Jewish Journal

Disabled Parking, Andrew Bynum and a teachable moment

by Michelle K. Wolf

July 20, 2011 | 1:14 pm

Los Angeles Lakers center Andrew Bynum

A small news item on LA Observed caught my attention this morning:
“Lakers Center Andrew Bynum was videotaped parking his BMW across two marked disabled spots at the Bristol Farms store in Westchester. Joel Grover of KNBC has posted stills from the video, which the stations says was shot by a parking enforcement official.” He was unfortunately,  not fined nor cited, which really pisses me off, since with a $14 million salary, the $353 fine would hardly be a financial hardship, and would have sent out a loud and clear signal that people who don’t have legitimate disabled placards shouldn’t park in disabled sports. Not ever. Even if you can rationalize it—“Um, these groceries are really heavy and I’m in a big fat rush to get to practice.”

We have had disabled parking placards for at least a decade for our son Danny, who has mild cerebral palsy. As we encourage him more and more to use his walker instead of his large-size stroller cum wheelchair, having access to the disabled spots becomes even more important to us in terms of mobility training and helping him to be independent. During his recent stay at Camp Ramah in Ojai, the camp put in a “curb cut” and laid down plywood to accomodate his mobility needs, which was truly heartwarming.

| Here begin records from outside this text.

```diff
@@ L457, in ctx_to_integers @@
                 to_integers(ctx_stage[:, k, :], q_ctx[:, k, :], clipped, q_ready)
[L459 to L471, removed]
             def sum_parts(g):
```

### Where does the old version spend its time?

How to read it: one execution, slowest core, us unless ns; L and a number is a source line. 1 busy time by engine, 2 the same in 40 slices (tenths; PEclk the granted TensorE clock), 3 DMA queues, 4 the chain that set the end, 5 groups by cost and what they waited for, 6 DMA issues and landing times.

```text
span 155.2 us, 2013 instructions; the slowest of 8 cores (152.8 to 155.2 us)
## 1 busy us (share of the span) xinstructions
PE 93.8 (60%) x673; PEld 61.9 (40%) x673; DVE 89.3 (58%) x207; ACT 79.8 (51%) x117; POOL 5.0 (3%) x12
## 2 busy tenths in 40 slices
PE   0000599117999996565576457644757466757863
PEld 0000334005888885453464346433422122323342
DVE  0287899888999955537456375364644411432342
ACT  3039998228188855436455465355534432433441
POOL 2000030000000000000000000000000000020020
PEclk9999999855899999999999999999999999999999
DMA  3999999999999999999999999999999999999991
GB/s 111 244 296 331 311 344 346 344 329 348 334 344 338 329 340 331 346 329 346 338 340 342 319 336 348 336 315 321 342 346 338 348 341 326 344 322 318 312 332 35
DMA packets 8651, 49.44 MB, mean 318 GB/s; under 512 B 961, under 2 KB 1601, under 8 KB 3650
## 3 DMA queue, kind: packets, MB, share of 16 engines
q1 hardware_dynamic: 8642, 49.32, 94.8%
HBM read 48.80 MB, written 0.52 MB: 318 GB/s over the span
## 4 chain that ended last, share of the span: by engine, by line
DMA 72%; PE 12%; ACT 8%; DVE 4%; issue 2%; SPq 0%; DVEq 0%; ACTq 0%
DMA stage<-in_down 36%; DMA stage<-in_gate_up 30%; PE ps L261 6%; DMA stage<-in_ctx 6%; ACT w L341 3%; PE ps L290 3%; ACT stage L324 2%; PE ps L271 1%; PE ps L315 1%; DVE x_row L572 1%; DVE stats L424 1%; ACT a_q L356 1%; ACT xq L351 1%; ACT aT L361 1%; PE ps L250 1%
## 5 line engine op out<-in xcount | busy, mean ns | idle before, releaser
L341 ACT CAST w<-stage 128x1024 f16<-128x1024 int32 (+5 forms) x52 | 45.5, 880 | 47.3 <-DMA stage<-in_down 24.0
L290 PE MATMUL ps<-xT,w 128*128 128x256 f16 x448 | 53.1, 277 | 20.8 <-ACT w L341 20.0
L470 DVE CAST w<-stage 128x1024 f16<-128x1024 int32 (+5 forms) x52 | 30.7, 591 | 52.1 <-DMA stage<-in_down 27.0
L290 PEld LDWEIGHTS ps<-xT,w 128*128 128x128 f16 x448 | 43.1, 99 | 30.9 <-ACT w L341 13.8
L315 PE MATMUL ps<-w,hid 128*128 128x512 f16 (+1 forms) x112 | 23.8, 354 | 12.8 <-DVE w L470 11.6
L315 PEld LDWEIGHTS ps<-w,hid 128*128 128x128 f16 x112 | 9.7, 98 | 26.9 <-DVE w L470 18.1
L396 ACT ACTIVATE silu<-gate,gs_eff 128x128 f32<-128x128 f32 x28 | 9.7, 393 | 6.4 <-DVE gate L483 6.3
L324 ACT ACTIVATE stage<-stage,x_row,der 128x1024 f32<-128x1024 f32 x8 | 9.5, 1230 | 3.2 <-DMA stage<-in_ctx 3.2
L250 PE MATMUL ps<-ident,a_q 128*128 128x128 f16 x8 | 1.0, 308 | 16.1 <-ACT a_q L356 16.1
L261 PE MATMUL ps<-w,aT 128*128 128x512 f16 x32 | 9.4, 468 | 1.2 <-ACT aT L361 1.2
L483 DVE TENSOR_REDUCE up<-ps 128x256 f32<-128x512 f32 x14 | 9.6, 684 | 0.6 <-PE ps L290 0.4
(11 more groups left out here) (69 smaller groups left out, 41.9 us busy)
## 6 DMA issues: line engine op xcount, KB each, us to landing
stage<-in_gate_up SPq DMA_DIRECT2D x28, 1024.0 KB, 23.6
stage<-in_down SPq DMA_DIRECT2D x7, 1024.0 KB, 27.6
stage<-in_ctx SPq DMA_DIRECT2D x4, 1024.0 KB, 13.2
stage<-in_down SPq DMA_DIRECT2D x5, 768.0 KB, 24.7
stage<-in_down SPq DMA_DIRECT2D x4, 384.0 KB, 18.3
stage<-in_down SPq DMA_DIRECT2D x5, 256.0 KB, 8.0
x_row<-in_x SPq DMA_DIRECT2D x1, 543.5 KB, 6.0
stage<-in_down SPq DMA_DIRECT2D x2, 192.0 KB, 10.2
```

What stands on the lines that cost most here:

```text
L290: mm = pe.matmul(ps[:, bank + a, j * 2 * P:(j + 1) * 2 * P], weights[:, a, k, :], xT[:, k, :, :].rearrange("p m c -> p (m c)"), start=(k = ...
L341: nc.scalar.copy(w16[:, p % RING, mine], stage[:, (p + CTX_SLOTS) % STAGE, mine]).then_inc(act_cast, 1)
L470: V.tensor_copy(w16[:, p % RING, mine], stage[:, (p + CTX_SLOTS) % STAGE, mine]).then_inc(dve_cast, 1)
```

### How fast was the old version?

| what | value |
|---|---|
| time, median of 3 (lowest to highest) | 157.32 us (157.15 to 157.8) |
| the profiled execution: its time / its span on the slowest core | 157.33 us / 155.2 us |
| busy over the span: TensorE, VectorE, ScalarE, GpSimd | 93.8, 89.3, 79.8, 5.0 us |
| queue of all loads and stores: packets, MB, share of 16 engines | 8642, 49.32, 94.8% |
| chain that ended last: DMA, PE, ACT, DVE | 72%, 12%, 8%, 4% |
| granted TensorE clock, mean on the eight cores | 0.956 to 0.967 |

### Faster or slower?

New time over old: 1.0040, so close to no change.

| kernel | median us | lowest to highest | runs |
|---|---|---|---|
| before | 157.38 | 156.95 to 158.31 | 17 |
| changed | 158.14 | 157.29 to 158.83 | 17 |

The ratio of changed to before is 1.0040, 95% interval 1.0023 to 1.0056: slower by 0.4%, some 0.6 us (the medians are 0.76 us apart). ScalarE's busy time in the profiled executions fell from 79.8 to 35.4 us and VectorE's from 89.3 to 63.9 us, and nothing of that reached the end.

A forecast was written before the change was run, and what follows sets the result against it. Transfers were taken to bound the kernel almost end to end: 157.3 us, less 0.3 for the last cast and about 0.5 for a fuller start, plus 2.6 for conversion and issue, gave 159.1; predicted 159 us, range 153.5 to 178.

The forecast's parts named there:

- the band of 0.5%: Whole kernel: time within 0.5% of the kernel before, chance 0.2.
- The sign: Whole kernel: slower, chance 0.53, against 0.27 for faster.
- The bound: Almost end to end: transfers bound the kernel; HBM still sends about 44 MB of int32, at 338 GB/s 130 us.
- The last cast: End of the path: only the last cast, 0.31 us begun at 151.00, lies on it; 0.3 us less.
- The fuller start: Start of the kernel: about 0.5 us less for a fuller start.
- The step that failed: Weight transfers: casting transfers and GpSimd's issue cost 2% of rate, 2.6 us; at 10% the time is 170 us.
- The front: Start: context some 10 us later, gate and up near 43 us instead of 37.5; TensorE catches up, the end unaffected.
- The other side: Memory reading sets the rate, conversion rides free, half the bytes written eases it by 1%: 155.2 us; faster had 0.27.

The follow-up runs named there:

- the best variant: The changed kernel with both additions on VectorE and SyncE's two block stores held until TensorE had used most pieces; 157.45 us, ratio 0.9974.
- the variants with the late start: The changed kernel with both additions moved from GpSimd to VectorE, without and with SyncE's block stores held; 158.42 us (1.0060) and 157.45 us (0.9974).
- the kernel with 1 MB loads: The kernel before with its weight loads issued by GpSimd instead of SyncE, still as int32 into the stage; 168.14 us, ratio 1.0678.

In general I find that most people are really good about observing the law and leaving the spaces open to those who really need them, but every now and again, there’s some jerk who decides he/she can’t be bothered to obey the law and be a good citizen. I don’t follow sports very closely (okay, hardly at all) but my friends who do tell me this isn’t the first time that Bynum has shown himself to be something less than a model citizen and display good sportsmanship.

Two suggestions for Mr. Bynum’s T’shuvah, or repentence, regardless of not getting fined:
1) Make a donation to a local charity that helps people with physical disabilities
2) Spend some time with someone in a wheelchair or a walker and experience life from their perspective, as did Yankees Manager Joe Giradi when as part of Yankees HOPE week of community service, he surprised an elderly blind Yankee fan and came to the stadium with her and her guide dog along her usual route—2.5 hours of train, subway and sidewalk.

Now that’s what I call walking the walk.